Wednesday, May 16, 2007

Tales from Venus & Mars

A series of incidents have raised the subject of gender differences on my radar screen this week. The cover story of Newsweek deals with people who are transgender and the many definitions of that word. I received a comment on my post about The Disappearing Man that at least brought up male-female power interactions. I also finished Fusion Fire, the second book in The Firebird Trilogy by sci-fi wwriter Kathy Tyers. It was the book that created the most thoughts for me.

What spurred so many thoughts is the style of Fusion Fire. I'm sure that I will come under fire for this comment, but it is obvious (at least to me!) that this book was written by a woman. I'm certain that I have read sci-fi written by women before. Yet this is the first time that it was so obvious to me. One thing that gave it away was the romance. Other books have included romance and love affairs. This one had a distinctively different flavor from those other books authored by men.

Actually, this is the second time I've noticed it. A few weeks ago I read Arena by Karen Hancock. The romance was not as strong, but the main character was a woman. The point of view of book was written from a woman character's point of view. Again, it had that "flavor". It did not feel like a man author struggling to pretend to be a woman as he crafted the character. Honestly, it was hard for me to get into Arena or Firebird initially because the point of view felt so distinctly feminine and utterly different from what I usually find in sci-fi. I think when I recognized this, the barriers were finally shattered. I really enjoyed both books.

For those of you who think I'm full of it, I know at least one other person shares my assessment that you can tell the difference between a man's and a woman's writing. Go back and read the article in Newsweek. Read the related article about journalist Christine Daniels. She used to be Mike Penner. In the story you'll read about how he had to learn to do things the way a boy/man would do them because he said it did not come natural. That included writing. He (or she?) claims that just by reading a article he/she can tell you the gender of the author because of his thorough study.

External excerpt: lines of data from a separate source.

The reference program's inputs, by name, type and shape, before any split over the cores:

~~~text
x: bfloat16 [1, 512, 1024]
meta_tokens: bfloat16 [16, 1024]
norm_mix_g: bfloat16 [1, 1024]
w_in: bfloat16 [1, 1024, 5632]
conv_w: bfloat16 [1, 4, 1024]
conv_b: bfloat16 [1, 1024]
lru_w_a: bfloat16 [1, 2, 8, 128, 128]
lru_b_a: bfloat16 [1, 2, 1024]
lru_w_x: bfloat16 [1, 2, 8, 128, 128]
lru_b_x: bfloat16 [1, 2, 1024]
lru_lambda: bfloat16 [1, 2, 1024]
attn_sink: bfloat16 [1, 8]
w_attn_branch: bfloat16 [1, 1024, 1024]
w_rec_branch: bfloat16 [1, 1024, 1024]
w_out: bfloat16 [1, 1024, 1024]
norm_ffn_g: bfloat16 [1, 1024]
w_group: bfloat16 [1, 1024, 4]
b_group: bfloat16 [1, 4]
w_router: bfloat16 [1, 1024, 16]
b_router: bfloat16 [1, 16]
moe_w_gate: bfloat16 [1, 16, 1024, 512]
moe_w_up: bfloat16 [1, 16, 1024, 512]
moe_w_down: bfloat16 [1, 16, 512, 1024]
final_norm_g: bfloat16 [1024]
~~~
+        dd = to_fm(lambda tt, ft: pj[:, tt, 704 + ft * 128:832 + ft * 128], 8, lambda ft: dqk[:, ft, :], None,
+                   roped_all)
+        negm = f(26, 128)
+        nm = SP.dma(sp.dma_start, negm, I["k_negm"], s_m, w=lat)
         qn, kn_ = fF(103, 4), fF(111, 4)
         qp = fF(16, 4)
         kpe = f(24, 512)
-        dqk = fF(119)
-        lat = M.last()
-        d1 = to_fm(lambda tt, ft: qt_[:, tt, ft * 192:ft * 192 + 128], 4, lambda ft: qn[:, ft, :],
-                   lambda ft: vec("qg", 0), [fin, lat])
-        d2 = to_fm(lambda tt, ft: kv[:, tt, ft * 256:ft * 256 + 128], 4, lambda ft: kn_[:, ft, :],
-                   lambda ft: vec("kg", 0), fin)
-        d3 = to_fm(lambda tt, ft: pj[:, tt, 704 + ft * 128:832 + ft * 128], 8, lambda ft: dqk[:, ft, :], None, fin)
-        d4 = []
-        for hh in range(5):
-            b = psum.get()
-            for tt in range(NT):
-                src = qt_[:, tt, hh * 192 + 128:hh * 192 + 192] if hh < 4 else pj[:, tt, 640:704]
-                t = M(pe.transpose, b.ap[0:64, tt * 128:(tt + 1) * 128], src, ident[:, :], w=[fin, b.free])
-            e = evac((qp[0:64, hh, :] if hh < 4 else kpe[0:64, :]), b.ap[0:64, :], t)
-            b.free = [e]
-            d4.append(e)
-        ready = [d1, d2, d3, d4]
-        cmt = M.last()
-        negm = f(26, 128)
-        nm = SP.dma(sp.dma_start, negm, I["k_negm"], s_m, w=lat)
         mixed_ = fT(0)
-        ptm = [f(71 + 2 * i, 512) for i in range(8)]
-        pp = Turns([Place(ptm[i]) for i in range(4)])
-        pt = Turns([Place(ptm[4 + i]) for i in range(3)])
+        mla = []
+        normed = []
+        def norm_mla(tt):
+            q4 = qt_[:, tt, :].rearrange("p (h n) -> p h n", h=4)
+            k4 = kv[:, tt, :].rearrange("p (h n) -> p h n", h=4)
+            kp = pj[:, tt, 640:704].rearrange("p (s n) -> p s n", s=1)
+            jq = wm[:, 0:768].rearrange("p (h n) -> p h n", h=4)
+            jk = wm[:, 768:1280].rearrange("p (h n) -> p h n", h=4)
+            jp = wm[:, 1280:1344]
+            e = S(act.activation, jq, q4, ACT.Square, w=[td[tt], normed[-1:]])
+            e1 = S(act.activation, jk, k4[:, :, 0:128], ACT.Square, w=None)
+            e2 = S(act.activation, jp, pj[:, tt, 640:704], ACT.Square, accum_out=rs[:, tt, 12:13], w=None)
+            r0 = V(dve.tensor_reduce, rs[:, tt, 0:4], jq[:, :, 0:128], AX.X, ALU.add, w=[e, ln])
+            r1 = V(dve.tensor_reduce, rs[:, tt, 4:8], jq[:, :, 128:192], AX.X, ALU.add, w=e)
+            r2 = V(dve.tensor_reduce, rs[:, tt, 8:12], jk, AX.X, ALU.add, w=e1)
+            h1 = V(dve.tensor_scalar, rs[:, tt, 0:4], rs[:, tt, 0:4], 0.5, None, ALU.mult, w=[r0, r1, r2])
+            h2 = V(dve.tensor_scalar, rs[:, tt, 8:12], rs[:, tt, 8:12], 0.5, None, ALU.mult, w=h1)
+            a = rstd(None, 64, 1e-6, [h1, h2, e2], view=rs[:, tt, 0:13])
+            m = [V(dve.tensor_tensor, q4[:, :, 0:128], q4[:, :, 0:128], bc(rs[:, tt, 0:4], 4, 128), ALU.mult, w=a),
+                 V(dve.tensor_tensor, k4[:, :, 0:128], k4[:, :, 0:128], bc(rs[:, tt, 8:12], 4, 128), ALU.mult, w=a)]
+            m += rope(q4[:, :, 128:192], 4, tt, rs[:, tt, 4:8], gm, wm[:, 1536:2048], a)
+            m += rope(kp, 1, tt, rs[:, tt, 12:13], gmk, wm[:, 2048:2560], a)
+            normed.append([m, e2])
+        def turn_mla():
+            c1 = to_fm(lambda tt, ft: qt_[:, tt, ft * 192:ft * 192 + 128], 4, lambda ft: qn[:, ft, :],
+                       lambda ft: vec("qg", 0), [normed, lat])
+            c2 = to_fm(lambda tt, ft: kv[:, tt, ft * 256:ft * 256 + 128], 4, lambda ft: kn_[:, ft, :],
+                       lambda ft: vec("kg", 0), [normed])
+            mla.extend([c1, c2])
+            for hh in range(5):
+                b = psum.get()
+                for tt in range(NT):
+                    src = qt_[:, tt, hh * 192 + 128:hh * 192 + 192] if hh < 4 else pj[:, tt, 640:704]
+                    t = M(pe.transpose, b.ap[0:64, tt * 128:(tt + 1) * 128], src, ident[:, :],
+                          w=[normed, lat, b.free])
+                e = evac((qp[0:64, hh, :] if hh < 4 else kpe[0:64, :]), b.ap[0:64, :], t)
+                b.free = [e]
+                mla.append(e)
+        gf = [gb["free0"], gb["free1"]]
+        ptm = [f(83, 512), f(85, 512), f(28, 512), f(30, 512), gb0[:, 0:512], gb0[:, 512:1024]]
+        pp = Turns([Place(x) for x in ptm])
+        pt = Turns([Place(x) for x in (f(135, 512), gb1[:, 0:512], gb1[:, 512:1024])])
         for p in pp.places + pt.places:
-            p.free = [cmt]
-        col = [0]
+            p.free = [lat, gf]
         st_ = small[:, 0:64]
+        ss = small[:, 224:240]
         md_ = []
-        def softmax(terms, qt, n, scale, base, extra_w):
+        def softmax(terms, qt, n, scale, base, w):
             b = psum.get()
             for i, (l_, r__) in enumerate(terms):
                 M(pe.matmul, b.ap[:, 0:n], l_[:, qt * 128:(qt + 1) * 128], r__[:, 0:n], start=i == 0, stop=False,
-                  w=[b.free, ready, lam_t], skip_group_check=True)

And guess what? I think that men and women do things differently on their faith journeys. In my Disappearing Man post, I hinted at the idea that modern Christianity has somehow been feminized to the point that many men don't feel comfortable in church. Some of it is because church has become touchy-feely. There has been discussion among lots of people smarter than I that even the type of songs we sing in church are a turn off to men. Some have referred to these two factors and a few more as the combined "Jesus is my boyfriend" effect. It doesn't take a rocket scientist to see how such an atmosphere would turn away many men.

I think it's great that we have been made differently. That's one of the things that makes marriage so wonderful. Hopefully the husband and wife complement each other. I noticed even tonight as we tried to get the boys to bed. The evening had ended kind of rough and the boys were obviously feeling a little hurt emotionally. I could sense that they needed to connect emotionally with us before going to bed. But part of me, either the hurt little boy of my youth still inside of me or the hard nosed man image of society inside of me, wanted to say "Suck it up and go to bed. Tomorrow's a new day and we can all start fresh. Let this memory remind you of what's expected of you." At the same time, I could see my wife, without consciously doing anything, moving more into a nurturing role. Before someone accuses me of withholding love from my children, all emotional connections were made. The point is that at first glance, my wife and I naturally gravitated towards two very different responses.

Back to our faith journeys. There are more than gender differences that play into our faith journeys. Personality differences also dictate our lives. Gender differences are easier to focus on because it lowers the number of groups to just two - male & female. Faith communities need to help BOTH genders journey in the way that is most appropriate to them. Neither set of preferences should be lifted as the ideal or best.

I've got some specific thoughts that deal primarily with men. Since I'm not a woman, I can only speculate on how woman have felt. I'd like to hear from you. What gender differences have you experienced that either helped or hindered your faith journey?